Según Habacuc, el perro, al cual llamaron Natividad (en memoria de Natividad Canda, un indigente nicaragüense que murió devorado por dos Rottweiler en San José, Costa Rica, mientras era grabado por los medios, sin que nadie interviniera decididamente para salvarlo) intentaba mostrar la hipocresía de la gente capaz de advertir y conmoverse por un perro abandonado cuando está en una galería y no cuando está en la calle.

El hecho dio origen a una campaña de repudio contra el artista que incluyó una solicitud a los organizadores de la Bienal Centroamericana de Honduras para pedir que se retirara la invitación que le habían hecho para participar en la edición de 2008.

Si el arte tiene la cualidad de disparar emociones en el público, entonces Habacuc había logrado establecer su punto al exhibir la hipocresía y pasividad de los espectadores, incapaces de defender activamente a un animal. La clave, explicaría él mismo es que “nadie llegó a liberar al perro ni le dio comida o llamó a la policía. Nadie hizo nada”.

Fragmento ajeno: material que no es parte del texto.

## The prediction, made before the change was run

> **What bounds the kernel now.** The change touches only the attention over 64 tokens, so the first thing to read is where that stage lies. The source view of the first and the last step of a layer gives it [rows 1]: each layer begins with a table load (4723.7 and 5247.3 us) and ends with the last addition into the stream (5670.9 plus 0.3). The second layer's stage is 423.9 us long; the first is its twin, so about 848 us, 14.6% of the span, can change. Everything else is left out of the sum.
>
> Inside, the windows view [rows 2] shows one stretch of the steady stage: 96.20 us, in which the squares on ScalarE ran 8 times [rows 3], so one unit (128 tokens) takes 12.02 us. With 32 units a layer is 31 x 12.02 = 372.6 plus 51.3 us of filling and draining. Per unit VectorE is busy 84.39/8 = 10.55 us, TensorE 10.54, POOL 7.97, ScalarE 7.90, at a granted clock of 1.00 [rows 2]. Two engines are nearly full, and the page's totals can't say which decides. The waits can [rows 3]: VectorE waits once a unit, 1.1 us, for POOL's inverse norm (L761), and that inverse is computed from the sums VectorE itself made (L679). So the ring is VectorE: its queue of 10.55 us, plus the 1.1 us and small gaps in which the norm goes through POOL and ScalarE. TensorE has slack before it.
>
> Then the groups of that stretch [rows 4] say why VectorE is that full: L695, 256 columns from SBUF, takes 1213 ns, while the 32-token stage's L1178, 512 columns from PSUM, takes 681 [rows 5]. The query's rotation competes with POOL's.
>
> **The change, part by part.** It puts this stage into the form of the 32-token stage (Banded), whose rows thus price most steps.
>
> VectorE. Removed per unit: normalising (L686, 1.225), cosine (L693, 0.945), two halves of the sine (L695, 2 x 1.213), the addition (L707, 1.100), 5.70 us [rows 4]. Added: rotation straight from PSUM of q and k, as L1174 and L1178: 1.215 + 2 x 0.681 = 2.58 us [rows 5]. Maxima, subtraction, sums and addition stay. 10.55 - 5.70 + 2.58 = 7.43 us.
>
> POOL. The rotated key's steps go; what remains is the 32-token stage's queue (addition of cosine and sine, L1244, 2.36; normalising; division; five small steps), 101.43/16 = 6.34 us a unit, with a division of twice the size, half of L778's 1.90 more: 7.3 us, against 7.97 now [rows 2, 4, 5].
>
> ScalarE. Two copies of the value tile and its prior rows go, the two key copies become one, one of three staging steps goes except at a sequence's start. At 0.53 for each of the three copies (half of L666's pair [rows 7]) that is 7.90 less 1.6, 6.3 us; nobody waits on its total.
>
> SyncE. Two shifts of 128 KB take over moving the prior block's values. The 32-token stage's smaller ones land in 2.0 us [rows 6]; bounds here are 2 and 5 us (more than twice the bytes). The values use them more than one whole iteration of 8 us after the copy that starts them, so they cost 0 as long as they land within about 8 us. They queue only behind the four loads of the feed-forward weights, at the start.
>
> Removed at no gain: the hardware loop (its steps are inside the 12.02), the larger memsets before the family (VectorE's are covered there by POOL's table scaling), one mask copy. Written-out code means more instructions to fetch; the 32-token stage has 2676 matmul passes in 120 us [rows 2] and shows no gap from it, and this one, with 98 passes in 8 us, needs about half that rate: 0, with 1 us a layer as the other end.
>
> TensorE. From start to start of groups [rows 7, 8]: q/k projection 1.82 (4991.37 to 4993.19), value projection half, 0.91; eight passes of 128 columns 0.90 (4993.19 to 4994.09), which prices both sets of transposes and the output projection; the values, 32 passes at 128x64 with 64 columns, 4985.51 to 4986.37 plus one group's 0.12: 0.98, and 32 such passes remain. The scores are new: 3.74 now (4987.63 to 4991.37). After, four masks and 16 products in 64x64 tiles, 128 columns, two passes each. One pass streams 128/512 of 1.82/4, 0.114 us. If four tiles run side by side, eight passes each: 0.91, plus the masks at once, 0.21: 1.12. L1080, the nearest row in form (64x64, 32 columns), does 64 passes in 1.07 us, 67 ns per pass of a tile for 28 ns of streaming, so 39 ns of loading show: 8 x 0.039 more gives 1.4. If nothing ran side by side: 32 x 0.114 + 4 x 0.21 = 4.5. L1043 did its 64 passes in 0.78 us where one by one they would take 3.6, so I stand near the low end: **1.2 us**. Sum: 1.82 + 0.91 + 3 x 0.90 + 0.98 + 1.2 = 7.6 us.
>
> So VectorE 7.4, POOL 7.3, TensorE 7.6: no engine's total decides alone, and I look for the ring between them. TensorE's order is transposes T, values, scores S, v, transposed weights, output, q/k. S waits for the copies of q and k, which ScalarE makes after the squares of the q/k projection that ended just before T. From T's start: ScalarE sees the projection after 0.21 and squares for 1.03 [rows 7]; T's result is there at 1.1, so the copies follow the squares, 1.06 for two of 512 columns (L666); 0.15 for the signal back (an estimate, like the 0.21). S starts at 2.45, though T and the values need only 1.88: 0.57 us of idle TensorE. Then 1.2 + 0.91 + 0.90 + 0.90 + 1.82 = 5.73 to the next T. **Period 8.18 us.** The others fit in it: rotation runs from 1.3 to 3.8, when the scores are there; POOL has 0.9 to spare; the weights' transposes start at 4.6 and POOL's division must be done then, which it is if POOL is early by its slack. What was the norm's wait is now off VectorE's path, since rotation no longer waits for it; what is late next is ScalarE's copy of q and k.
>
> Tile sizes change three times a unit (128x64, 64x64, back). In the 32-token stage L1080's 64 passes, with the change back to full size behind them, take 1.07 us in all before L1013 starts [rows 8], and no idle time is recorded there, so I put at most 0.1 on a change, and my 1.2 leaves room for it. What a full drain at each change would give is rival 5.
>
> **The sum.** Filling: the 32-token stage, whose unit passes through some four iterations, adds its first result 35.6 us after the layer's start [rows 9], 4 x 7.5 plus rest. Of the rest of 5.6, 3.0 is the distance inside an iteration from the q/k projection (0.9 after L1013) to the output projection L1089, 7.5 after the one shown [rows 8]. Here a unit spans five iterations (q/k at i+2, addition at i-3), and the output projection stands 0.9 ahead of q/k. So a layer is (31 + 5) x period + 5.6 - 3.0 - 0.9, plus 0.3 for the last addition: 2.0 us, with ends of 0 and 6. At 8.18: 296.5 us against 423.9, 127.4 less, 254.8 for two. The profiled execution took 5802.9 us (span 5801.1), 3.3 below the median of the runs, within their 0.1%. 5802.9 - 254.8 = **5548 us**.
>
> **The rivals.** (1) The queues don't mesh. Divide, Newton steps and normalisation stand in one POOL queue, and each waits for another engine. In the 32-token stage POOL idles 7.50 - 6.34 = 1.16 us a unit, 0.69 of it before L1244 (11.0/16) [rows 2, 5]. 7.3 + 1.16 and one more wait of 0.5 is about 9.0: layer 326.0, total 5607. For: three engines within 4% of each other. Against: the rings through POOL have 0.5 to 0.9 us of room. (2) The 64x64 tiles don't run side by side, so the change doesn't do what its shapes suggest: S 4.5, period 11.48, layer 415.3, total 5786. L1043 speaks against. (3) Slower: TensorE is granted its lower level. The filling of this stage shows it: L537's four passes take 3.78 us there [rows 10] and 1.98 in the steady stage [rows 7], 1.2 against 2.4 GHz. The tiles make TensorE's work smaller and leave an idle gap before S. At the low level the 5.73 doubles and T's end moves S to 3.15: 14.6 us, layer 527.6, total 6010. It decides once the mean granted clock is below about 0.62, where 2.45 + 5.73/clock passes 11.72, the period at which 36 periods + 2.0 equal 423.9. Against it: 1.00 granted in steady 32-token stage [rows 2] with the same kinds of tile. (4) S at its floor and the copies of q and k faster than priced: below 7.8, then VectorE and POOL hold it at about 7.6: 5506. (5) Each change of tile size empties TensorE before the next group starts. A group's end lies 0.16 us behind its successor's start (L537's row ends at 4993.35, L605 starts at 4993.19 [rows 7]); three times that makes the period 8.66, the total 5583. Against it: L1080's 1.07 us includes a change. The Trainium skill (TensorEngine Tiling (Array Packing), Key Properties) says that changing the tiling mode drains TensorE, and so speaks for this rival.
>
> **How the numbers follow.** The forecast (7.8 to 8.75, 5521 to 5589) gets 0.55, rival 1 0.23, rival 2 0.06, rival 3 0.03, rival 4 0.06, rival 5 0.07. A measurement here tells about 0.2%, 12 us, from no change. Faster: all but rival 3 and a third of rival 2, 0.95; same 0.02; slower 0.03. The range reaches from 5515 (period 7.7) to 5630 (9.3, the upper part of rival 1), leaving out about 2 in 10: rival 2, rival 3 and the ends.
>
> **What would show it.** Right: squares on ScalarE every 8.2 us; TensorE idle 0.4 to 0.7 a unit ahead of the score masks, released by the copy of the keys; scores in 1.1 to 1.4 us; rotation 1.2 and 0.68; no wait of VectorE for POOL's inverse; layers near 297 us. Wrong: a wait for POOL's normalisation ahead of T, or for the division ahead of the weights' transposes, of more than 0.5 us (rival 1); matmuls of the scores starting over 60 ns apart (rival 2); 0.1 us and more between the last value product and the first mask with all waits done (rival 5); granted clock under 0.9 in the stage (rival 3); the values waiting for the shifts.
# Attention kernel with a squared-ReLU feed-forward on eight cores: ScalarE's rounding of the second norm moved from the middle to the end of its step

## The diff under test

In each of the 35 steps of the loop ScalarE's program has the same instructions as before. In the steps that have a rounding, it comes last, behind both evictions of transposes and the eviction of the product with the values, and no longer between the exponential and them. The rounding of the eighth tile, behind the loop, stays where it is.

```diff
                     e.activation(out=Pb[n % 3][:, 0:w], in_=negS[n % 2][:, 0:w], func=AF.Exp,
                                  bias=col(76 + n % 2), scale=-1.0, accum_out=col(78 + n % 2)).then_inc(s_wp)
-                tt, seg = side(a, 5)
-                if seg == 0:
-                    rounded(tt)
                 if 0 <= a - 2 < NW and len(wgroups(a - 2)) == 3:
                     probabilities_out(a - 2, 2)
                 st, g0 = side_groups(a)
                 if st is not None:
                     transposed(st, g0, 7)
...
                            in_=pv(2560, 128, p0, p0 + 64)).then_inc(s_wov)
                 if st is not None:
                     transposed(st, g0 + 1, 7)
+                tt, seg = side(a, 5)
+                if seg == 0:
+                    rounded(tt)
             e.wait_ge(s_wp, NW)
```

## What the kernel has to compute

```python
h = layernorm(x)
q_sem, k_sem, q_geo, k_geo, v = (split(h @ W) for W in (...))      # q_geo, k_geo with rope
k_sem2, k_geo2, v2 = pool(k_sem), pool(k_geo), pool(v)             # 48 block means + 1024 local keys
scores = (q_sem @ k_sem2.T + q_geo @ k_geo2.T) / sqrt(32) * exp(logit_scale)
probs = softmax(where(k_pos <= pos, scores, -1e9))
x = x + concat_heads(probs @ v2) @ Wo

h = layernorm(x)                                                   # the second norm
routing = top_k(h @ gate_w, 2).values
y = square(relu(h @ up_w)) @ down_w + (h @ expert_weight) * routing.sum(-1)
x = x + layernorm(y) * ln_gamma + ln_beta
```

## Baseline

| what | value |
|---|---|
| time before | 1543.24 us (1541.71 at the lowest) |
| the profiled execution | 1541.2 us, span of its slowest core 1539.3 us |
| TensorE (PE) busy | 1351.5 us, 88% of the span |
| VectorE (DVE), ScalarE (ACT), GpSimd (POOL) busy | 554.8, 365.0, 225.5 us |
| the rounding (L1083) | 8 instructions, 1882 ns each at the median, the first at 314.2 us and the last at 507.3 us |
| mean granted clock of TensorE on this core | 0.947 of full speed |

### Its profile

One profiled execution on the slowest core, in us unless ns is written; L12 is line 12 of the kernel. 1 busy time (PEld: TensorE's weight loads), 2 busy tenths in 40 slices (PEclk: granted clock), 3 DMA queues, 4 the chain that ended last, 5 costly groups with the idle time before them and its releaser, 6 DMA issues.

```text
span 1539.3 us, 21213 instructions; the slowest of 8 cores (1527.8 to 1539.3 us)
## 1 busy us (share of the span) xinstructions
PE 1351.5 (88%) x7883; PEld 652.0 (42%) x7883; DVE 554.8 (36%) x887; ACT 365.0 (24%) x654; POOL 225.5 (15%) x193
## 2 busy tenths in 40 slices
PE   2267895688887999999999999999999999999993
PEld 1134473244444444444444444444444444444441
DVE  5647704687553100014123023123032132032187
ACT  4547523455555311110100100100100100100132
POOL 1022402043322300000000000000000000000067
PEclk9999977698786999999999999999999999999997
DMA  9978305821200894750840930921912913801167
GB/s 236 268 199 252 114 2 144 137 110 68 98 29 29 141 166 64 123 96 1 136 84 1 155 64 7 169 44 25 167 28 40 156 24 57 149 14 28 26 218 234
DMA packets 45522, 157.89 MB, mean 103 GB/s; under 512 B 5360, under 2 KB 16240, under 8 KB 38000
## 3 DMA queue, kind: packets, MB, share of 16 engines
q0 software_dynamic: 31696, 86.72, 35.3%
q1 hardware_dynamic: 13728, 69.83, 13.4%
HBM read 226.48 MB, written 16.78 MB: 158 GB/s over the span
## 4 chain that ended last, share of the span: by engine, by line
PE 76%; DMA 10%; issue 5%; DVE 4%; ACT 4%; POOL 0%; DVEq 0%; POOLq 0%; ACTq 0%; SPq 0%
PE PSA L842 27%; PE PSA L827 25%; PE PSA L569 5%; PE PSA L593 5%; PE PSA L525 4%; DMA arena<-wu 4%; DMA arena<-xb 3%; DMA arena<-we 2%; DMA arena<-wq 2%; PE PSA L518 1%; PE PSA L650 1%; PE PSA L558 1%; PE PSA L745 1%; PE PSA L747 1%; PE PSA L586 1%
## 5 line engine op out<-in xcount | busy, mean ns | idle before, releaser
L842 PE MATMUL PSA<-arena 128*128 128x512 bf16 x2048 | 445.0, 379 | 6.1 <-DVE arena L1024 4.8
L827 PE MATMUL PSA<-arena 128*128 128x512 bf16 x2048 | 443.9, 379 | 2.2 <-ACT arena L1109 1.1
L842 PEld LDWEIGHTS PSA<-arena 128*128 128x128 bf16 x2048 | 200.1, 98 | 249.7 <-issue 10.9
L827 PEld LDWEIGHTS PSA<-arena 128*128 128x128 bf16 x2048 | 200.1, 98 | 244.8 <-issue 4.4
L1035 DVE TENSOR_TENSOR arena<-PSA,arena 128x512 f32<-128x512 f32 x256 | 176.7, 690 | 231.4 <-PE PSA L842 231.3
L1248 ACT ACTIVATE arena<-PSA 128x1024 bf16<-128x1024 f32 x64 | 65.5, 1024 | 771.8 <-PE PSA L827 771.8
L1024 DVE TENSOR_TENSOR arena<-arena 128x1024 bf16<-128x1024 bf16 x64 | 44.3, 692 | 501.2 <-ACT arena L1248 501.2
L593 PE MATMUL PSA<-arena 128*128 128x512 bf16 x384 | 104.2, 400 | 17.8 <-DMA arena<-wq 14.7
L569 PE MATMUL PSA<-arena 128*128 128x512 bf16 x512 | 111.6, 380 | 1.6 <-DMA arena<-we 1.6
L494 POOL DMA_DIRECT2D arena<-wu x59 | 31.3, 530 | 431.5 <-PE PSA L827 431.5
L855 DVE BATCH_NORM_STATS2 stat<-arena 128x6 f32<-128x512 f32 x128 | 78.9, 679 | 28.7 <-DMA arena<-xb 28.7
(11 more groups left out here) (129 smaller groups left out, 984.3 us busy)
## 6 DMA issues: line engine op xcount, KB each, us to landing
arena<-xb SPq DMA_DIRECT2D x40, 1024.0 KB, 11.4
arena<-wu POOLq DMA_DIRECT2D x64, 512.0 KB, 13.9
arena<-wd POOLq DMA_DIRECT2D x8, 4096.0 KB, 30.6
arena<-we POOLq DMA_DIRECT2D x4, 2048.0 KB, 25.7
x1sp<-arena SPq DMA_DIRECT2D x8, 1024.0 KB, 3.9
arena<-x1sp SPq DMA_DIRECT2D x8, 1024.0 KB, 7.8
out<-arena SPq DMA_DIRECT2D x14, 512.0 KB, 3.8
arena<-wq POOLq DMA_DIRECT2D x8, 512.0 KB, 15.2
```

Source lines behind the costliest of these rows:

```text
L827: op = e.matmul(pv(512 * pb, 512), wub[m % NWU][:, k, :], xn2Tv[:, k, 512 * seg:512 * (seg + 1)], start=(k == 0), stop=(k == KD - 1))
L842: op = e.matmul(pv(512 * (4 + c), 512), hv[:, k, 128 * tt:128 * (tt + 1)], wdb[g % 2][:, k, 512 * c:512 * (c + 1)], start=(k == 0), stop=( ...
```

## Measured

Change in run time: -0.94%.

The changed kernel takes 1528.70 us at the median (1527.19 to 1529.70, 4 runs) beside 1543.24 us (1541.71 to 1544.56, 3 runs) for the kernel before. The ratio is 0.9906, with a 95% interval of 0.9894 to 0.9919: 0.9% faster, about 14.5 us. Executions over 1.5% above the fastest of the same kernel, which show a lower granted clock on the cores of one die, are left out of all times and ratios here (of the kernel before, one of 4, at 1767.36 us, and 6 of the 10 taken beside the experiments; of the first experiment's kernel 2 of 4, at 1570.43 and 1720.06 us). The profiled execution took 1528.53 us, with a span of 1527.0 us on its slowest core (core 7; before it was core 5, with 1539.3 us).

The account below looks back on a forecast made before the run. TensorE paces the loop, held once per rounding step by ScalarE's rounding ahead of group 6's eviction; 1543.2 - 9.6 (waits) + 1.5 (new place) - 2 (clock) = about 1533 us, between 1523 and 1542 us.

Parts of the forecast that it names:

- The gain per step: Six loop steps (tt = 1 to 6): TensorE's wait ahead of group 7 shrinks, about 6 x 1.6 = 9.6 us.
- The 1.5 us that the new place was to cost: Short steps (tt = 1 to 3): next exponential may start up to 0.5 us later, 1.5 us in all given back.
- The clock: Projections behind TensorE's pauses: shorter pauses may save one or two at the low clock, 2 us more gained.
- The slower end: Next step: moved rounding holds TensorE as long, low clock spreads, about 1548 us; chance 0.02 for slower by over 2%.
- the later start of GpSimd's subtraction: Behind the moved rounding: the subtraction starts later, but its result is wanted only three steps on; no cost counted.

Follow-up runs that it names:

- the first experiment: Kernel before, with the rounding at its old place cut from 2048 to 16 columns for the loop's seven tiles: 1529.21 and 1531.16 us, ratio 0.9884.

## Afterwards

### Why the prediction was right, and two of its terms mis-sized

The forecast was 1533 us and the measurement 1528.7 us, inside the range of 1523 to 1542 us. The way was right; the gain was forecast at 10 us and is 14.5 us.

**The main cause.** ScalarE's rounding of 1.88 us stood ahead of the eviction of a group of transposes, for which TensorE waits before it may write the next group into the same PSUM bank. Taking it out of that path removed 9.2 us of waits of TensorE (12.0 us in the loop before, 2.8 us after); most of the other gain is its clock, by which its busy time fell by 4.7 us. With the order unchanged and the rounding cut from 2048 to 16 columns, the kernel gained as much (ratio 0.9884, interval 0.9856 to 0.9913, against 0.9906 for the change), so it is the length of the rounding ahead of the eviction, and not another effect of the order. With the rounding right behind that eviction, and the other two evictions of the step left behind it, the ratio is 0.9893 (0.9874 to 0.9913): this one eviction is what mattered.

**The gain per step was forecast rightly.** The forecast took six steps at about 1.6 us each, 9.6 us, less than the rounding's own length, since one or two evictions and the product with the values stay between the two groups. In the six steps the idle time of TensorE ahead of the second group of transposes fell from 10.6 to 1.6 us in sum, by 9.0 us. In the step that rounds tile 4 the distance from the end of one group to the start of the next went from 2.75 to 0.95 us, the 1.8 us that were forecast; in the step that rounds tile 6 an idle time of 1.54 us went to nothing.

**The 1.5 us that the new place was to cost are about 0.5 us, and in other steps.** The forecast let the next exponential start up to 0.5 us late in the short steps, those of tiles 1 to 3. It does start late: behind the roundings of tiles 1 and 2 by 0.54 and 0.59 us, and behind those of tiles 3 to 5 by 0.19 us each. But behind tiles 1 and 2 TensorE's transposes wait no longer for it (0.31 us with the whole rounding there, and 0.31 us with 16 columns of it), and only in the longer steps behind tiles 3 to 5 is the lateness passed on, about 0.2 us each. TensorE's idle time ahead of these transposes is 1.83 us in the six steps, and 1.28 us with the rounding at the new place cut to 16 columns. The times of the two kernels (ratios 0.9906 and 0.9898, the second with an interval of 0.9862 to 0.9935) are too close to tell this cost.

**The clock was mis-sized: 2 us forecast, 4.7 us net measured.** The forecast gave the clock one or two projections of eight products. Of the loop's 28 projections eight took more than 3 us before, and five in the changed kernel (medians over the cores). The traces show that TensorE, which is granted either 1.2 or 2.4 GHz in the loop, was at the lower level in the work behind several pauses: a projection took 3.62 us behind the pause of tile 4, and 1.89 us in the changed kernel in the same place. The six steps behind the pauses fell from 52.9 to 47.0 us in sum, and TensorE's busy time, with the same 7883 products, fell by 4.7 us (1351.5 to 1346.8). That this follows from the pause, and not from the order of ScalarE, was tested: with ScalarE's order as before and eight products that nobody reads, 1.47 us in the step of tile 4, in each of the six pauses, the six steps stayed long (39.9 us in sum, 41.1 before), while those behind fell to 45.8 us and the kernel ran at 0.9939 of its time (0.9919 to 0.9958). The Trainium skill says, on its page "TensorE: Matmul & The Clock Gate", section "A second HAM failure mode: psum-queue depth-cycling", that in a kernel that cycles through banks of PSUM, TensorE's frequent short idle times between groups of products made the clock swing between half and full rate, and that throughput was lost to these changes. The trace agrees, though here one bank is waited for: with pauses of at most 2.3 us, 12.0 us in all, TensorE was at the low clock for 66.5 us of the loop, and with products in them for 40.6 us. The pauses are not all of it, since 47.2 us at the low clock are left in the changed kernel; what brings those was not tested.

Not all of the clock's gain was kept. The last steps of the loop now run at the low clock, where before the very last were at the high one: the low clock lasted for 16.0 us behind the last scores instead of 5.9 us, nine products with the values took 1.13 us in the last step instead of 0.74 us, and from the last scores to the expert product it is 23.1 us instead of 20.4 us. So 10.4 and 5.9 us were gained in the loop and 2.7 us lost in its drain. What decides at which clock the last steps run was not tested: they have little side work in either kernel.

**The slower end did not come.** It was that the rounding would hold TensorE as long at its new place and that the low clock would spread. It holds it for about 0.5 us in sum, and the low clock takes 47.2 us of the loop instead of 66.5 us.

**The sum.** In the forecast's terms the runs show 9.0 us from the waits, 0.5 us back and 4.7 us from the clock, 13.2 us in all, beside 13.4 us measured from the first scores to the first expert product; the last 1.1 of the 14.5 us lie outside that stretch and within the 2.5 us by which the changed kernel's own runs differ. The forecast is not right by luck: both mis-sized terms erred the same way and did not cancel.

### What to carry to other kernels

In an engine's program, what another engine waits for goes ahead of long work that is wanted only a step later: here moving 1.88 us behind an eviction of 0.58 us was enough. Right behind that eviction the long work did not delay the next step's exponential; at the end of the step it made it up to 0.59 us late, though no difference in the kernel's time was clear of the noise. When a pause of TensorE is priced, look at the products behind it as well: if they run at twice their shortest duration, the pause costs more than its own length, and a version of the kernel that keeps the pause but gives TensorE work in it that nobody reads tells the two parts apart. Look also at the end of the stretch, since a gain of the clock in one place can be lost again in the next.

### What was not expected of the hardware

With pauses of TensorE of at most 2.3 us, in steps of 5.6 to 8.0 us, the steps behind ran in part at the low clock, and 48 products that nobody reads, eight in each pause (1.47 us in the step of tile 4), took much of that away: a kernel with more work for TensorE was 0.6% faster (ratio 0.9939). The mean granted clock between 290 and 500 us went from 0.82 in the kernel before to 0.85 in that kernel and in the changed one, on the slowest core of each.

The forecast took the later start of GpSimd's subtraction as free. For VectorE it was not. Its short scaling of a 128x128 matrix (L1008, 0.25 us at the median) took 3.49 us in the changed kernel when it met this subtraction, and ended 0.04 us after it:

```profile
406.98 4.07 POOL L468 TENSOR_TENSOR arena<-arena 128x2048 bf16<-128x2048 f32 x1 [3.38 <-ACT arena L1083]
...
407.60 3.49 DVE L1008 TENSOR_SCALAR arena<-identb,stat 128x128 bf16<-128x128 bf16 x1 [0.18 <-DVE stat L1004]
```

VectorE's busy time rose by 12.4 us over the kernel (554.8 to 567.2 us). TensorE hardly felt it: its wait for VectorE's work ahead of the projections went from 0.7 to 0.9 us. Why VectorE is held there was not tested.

Para la escritora Rosa Montero —según escribió para el diario El País—, el caso rozaba, sin embargo, una cuestión esencial: las fronteras de la civilidad del siglo XXI; si lo que discutimos es la libertad creativa, entonces ¿por qué no hacer arte de atormentar a un niño, por ejemplo?

En entrevista, la escritora y crítica de arte Avelina Lésper considera que si bien se trata de una forma de llamar la atención, apelando a la indignación, esta no es una forma de creación. “Asesinar a un perro dejándolo morir de hambre es antiético, pero no supone una transgresión artística porque copia una conducta ampliamente extendida sin aportar algo. Que el hecho sea cobarde y que el autollamado artista mienta al afirmar que cuestiona algo con su acción, es únicamente parte del vicio de todas las obras contemporáneas sin factura, de justificar lo que sea a través de un discurso y de darle un valor moral positivo hasta a un acto criminal”.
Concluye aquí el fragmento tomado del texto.